Our laboratory employs transgenic and knockout mouse models, lineage tracing, isolated human cardiac and vascular tissue, fluorescent and high-resolution imaging techniques, RNA-seq, spatial transcriptomics, and a wide variety of other molecular and biochemical tools to better understand how arterial and venous diseases develop. A major area of focus in the laboratory is to determine the signaling mechanisms regulating macropinocytosis and its role in cardiovascular and other pathologies. We developed a number of animal models, imaging techniques and novel pharmacological and genetic approaches to better understand how this unique endocytic process participates in cardiovascular diseases.
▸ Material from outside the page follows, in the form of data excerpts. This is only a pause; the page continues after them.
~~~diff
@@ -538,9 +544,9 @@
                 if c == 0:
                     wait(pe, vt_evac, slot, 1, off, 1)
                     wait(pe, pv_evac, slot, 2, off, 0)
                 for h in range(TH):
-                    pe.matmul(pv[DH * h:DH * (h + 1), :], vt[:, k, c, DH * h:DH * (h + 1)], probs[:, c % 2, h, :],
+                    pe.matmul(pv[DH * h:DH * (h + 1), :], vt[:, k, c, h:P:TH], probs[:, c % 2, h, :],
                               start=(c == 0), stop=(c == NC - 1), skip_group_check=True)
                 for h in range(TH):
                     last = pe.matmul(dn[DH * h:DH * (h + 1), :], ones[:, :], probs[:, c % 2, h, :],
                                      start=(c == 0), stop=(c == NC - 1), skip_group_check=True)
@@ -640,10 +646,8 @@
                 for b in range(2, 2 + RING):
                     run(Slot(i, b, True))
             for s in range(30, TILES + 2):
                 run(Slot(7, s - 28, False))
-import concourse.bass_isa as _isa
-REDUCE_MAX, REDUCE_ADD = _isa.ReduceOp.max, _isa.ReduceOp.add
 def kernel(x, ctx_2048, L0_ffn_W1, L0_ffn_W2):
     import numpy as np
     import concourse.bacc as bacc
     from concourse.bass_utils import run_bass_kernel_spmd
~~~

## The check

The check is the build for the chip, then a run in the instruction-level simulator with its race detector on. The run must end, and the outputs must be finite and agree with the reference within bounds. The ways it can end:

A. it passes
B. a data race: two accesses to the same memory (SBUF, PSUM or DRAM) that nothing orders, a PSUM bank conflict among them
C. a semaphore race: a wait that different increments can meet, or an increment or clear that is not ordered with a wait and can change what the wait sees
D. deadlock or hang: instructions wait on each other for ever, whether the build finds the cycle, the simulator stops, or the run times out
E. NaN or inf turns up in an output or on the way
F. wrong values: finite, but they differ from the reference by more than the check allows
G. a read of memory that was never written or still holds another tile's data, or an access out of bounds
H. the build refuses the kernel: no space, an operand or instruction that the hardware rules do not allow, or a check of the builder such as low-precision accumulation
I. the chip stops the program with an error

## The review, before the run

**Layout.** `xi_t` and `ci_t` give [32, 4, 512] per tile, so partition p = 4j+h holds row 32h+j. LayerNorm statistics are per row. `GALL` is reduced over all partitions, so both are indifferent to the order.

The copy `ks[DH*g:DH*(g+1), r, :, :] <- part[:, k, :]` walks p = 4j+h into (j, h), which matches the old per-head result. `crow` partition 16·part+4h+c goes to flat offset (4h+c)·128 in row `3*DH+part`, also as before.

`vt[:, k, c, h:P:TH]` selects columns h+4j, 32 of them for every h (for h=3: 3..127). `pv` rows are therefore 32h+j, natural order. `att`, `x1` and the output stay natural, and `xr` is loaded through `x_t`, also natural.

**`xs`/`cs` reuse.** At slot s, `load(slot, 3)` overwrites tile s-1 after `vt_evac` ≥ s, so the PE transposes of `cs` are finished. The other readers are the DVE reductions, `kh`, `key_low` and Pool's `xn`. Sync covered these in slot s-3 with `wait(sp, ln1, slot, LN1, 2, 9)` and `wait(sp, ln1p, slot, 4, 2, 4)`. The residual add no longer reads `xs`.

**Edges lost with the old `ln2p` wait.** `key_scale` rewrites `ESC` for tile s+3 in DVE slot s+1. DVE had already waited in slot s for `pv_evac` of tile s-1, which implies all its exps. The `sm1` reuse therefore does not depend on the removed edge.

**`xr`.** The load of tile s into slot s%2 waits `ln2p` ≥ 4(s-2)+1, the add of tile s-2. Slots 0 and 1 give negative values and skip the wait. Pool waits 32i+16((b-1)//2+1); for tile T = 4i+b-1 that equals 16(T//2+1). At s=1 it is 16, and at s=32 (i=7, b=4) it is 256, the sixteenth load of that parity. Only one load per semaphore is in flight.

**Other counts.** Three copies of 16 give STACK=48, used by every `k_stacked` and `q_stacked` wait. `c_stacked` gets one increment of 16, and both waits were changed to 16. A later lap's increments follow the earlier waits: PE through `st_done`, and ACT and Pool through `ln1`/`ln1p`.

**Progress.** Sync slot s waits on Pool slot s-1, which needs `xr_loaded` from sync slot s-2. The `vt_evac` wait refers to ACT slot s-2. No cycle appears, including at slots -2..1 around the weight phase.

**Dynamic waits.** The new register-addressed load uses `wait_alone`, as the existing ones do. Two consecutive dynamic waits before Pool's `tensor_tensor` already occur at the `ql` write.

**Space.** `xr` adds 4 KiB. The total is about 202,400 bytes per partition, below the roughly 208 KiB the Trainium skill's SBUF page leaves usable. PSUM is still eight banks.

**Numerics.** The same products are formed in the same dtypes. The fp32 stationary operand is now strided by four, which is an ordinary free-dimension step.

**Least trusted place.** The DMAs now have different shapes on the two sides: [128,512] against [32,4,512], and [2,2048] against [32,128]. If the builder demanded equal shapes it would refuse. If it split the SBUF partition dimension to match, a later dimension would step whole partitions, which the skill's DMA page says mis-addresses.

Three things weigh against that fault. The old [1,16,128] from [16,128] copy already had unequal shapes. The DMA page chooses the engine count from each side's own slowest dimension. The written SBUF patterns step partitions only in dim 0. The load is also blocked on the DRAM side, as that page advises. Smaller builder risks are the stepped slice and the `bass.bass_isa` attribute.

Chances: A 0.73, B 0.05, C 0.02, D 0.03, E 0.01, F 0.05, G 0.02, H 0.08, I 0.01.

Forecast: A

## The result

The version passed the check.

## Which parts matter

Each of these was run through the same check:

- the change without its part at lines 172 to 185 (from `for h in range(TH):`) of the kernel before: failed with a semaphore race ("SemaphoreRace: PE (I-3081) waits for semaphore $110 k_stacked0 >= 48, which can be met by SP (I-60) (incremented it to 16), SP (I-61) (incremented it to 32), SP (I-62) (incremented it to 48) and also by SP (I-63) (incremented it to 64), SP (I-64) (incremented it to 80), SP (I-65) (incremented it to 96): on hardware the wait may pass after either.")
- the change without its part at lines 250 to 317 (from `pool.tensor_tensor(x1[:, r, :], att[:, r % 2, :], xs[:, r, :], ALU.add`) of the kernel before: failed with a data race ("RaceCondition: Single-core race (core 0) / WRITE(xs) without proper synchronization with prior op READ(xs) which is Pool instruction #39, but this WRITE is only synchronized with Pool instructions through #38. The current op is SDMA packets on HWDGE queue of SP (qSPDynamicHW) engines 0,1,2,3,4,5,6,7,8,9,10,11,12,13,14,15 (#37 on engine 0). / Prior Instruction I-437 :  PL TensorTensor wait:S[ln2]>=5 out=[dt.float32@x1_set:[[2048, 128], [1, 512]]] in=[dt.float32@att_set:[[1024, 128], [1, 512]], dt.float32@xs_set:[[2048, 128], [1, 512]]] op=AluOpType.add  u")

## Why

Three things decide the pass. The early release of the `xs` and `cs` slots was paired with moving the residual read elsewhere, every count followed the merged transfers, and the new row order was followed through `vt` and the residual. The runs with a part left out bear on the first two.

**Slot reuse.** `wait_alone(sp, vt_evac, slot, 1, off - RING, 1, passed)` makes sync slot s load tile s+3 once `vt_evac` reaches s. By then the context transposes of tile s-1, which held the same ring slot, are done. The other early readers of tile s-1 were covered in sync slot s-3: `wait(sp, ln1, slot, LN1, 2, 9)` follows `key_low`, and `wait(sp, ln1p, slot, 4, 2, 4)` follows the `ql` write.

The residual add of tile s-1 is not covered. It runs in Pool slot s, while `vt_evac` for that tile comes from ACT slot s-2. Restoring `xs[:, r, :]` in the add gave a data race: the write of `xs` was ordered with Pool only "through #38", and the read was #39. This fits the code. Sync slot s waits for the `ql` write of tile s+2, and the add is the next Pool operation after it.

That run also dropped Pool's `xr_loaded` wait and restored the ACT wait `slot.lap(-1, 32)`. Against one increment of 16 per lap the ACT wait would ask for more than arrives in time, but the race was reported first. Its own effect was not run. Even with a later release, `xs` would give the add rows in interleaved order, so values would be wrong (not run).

Our experiments are conducted in close collaboration with physician-scientists and involve an integrative approach consisting of a wide range of physiological, pharmacological and molecular tools, human cells and tissue and genetically engineered mouse models.
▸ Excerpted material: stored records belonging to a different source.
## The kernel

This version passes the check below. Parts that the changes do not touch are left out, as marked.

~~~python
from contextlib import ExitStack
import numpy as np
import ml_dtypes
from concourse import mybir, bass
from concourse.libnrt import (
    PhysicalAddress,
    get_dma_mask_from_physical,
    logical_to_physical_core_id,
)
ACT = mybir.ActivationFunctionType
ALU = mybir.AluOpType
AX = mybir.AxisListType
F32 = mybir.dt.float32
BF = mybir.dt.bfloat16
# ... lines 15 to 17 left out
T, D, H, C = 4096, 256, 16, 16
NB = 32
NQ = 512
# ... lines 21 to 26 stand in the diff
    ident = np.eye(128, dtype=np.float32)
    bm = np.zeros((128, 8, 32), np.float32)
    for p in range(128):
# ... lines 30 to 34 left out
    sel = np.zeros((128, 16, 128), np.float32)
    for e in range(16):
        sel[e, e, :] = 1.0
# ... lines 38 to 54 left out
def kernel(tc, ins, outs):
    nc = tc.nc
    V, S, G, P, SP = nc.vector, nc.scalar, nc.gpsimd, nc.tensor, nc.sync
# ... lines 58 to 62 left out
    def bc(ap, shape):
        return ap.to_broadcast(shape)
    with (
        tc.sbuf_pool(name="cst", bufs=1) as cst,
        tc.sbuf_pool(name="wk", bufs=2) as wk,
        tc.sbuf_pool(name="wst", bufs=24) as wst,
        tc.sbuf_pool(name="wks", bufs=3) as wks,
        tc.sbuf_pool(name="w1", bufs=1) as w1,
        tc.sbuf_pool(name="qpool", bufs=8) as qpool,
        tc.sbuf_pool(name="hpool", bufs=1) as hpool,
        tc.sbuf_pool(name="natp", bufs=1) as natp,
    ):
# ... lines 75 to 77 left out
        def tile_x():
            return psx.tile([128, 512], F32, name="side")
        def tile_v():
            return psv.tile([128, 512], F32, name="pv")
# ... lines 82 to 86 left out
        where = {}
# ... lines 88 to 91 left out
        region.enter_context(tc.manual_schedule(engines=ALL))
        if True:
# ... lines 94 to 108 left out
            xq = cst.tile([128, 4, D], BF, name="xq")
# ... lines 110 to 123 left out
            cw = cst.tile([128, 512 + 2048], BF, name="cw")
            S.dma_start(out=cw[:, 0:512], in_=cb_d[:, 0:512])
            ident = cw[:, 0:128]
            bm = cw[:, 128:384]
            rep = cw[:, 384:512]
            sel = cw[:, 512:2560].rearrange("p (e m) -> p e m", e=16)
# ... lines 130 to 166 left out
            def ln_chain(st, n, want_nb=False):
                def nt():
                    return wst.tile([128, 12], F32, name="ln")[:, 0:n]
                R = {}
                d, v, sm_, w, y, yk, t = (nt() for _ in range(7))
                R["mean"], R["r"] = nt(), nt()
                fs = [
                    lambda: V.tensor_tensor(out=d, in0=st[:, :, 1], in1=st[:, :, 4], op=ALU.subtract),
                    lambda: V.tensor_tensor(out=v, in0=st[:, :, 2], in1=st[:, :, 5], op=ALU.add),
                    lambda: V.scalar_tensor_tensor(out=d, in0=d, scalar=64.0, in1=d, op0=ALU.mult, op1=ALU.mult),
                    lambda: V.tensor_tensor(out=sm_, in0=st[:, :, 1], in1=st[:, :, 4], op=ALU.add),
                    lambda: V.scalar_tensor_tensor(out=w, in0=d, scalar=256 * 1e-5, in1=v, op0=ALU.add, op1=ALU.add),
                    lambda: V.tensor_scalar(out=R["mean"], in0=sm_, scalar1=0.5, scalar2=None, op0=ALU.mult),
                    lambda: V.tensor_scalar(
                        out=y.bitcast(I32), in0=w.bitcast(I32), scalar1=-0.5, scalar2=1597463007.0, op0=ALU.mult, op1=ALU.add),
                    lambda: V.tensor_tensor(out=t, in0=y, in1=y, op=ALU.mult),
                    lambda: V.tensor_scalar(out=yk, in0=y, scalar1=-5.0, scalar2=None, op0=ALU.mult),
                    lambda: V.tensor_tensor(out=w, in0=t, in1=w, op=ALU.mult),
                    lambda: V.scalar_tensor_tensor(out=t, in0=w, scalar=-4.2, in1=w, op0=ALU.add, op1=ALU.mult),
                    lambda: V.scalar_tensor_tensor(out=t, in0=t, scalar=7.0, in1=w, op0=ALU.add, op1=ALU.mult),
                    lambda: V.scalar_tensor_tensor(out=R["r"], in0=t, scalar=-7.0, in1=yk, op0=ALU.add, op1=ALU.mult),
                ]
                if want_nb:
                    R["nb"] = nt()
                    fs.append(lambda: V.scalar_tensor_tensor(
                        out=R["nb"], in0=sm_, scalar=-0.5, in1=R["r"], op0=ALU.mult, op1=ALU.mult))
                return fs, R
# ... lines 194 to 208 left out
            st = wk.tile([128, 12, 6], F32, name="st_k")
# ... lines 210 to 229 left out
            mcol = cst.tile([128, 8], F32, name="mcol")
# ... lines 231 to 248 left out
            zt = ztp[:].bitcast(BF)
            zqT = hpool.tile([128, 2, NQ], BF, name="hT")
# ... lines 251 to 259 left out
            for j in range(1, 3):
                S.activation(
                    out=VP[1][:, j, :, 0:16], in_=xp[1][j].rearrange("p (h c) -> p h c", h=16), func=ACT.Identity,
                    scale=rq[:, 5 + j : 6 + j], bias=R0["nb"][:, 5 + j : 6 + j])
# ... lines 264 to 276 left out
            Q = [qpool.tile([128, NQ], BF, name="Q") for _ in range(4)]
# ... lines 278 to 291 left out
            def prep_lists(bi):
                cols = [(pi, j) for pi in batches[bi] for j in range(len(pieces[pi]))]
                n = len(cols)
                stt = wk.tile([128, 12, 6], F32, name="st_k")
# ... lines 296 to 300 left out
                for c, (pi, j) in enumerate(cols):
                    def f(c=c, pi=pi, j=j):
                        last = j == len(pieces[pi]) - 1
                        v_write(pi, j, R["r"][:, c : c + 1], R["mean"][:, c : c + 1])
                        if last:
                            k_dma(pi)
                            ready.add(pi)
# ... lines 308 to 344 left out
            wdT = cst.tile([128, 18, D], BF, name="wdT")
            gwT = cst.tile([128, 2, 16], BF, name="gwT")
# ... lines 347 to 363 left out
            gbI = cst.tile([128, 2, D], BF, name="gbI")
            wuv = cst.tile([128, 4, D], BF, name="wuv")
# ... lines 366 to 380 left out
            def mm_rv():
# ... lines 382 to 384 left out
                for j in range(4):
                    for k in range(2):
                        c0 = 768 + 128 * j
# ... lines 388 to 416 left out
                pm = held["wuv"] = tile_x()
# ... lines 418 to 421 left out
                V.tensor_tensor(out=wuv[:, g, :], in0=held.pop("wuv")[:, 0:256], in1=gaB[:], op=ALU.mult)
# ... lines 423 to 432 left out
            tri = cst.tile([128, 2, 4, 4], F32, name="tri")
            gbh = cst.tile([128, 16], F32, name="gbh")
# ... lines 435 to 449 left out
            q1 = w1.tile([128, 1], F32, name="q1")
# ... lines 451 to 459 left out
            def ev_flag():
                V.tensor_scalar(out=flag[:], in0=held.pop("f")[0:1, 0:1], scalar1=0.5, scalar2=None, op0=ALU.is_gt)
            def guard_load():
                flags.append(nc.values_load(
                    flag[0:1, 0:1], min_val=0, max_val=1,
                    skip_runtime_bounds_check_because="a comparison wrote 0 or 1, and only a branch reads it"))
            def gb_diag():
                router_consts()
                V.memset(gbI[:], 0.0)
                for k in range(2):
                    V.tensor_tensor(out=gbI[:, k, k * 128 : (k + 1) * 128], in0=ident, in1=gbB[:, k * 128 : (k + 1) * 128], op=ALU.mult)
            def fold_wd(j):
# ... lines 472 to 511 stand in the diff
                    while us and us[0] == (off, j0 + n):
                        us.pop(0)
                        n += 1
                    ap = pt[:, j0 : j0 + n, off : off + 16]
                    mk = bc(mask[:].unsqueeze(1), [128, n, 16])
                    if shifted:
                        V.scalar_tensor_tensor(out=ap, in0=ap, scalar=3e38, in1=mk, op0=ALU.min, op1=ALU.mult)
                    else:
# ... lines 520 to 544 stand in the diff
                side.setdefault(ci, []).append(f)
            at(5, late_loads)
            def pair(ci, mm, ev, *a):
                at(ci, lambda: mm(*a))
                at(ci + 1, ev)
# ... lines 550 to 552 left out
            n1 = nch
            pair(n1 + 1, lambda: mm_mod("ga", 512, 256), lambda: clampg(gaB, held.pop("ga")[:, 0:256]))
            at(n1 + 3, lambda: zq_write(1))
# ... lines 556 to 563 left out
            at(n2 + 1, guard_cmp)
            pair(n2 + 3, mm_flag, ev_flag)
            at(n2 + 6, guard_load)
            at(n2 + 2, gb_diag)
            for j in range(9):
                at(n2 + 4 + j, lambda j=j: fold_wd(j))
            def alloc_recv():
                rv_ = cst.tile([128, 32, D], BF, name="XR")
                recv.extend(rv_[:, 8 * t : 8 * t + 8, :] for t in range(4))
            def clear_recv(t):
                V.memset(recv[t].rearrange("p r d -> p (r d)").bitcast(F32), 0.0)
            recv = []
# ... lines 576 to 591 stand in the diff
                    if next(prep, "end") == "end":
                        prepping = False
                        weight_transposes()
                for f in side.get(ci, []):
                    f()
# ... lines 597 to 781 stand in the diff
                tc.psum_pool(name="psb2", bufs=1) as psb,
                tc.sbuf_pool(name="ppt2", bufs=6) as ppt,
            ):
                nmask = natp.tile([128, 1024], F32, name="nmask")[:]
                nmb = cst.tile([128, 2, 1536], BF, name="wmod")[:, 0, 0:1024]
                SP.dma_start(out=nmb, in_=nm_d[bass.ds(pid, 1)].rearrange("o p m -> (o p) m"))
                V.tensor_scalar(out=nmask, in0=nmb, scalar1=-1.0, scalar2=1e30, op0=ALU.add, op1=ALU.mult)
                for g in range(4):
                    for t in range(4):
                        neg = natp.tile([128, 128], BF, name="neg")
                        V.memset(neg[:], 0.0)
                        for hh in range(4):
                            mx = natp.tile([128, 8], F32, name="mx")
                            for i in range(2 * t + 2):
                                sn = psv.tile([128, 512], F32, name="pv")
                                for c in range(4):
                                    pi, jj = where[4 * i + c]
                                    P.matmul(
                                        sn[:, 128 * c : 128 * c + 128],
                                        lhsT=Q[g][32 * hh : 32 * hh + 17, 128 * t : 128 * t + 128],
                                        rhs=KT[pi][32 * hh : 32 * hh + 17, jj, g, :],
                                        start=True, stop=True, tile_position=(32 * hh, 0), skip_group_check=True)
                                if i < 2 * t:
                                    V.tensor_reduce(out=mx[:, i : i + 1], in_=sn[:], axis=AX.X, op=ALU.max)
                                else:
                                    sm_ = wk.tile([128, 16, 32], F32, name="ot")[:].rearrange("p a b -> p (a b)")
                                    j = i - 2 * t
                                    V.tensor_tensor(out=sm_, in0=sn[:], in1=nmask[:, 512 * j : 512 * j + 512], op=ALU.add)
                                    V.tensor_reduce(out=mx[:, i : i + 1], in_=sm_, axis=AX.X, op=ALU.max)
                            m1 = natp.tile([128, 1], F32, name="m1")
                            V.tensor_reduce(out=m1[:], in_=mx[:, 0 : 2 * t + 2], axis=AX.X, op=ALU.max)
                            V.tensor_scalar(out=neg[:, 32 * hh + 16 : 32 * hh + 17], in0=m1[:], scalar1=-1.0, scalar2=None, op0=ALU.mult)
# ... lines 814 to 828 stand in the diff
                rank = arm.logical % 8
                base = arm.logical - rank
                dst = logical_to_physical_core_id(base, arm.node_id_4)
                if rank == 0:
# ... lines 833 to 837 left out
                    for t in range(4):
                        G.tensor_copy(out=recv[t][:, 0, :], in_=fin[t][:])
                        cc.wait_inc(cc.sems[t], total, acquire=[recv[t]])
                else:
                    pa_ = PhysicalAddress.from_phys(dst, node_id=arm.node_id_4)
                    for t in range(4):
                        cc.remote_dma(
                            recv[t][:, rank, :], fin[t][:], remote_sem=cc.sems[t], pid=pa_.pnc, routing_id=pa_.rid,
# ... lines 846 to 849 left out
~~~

1. To investigate the role of macropinocytosis in macrophage foam cell formation in atherosclerotic arteries.
2. To determine the role of LDL macropinocytosis in phenotypic modulation of vascular smooth muscle cells in atherosclerotic arteries.
3. To examine exosome-mediated intercellular communication between endothelial cells and neutrophils in the development of abdominal aortic aneurysms.
4. To study the mechanisms by which matricellular proteins regulate lymphangiogenesis.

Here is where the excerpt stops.